Swedish rustic charm.

This garden comes as part of an old house built during the 1800s along the Swedish west coast. Tucked away in a little niche corner of a narrow, winding road, it was almost surreal, driving up the path, under apple boughs to reach the center of the garden that was washed golden with low rays of the morning Nordic sun in autumn.

Red Ingrid Marie Swedish apples

Red Ingrid Marie Swedish apples.

Cheryl Marie Cordeiro, apple picking, autumn, Sweden 2010.

The garden had basically two varieties of Swedish apples, the small red and attractive Ingrid Marie and the green golden Signe Tillisch. These varieties are in contrast to a previous autumn picking of Gravensteins.

The Ingrid Marie is named after the daughter of the teacher, K. Madsen, who once found the tree on Westfyn island in Denmark.
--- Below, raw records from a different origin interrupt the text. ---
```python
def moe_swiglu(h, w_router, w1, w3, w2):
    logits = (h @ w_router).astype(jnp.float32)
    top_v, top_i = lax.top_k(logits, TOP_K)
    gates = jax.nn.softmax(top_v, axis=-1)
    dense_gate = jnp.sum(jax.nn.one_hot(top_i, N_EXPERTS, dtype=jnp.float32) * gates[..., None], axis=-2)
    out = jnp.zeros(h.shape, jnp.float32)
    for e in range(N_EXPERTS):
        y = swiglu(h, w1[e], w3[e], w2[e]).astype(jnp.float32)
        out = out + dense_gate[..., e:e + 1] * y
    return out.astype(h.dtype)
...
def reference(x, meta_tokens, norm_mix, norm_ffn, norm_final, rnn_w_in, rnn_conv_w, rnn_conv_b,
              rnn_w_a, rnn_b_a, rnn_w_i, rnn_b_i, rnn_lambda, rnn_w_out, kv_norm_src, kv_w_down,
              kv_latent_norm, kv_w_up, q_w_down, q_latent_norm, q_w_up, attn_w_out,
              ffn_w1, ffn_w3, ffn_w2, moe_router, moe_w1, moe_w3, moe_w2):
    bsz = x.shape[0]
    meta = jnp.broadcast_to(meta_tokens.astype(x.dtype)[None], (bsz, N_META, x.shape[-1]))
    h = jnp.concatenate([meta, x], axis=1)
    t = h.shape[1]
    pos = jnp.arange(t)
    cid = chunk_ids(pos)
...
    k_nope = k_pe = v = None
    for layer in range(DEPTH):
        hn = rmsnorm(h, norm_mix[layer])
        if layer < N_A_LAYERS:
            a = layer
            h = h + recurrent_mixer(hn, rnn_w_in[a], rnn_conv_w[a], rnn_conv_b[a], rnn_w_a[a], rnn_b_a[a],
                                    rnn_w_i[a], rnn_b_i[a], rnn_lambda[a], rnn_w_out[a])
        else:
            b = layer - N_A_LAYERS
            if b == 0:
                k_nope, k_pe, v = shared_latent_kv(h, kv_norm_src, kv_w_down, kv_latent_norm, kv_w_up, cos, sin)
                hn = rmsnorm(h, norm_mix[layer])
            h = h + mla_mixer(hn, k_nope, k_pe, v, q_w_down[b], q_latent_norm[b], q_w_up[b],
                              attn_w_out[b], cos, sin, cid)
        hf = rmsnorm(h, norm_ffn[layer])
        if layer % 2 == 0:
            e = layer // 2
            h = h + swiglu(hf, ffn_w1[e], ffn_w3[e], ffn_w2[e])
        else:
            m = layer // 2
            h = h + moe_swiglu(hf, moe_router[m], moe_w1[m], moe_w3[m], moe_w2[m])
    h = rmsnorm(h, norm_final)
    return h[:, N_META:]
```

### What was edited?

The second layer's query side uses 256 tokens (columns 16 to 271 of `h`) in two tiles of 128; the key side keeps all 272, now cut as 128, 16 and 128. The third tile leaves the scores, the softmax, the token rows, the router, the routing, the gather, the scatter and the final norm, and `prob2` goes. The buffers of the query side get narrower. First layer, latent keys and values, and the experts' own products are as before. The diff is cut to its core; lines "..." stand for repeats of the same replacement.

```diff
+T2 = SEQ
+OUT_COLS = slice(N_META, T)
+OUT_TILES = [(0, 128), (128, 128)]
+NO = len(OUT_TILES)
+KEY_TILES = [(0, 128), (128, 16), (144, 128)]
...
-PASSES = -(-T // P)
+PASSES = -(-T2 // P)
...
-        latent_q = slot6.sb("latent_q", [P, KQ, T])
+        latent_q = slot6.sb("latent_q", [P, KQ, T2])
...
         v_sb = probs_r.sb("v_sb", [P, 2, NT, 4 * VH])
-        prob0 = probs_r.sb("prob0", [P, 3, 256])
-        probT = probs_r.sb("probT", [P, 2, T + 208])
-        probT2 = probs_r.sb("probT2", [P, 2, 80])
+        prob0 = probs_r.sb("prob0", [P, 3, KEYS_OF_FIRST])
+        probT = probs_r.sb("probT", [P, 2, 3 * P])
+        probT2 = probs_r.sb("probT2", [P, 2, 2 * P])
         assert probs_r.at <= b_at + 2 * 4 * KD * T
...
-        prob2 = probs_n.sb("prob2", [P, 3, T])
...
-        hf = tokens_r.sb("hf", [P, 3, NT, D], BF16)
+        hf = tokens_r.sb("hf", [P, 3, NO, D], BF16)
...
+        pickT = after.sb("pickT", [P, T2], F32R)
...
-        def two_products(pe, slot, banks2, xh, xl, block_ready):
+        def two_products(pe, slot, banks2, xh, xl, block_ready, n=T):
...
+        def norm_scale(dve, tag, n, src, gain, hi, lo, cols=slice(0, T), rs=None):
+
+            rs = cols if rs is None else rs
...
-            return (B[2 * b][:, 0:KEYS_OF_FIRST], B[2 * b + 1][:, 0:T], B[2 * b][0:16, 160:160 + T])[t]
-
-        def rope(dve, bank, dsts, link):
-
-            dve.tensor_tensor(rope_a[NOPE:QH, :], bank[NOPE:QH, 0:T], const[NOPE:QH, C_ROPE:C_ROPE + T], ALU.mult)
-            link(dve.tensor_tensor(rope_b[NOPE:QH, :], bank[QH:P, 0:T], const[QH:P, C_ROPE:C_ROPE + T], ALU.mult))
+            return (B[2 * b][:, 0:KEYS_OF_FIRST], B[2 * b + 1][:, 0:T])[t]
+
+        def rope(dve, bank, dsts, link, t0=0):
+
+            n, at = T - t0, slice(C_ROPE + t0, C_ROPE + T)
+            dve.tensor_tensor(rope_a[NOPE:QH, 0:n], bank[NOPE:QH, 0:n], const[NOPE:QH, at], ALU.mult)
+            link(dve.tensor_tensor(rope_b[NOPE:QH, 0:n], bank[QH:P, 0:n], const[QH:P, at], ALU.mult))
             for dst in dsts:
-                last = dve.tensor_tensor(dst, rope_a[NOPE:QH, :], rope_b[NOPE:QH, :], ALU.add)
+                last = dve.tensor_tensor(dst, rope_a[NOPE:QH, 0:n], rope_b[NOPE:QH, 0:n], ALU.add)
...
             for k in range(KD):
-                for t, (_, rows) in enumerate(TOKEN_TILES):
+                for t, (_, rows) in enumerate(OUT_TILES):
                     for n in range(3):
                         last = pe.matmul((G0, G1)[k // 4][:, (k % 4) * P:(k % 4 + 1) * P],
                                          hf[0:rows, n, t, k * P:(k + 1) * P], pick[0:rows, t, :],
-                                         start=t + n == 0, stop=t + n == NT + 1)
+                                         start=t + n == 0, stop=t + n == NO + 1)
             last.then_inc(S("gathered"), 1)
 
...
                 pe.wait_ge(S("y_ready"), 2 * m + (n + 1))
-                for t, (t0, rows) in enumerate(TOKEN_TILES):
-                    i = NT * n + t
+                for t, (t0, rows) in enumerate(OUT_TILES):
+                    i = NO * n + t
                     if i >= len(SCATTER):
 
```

A small tree grew, probably from the seedlings of a Cox’s Orange, among the raspberry plants. This incident happened around 1910 and today, the Ingrid Marie is one of the most widely grown varieties in Sweden. The trees though hardy, still prefer warmer locations to grow and the apples are instantly recognizable when encountered due to its distinct size, shape and a colour of quite bright red. Some Swedes would deem this one of the best varieties of Swedish apples to be eaten as a dessert apple, baked in cakes, pies and stews. These apples keep till January.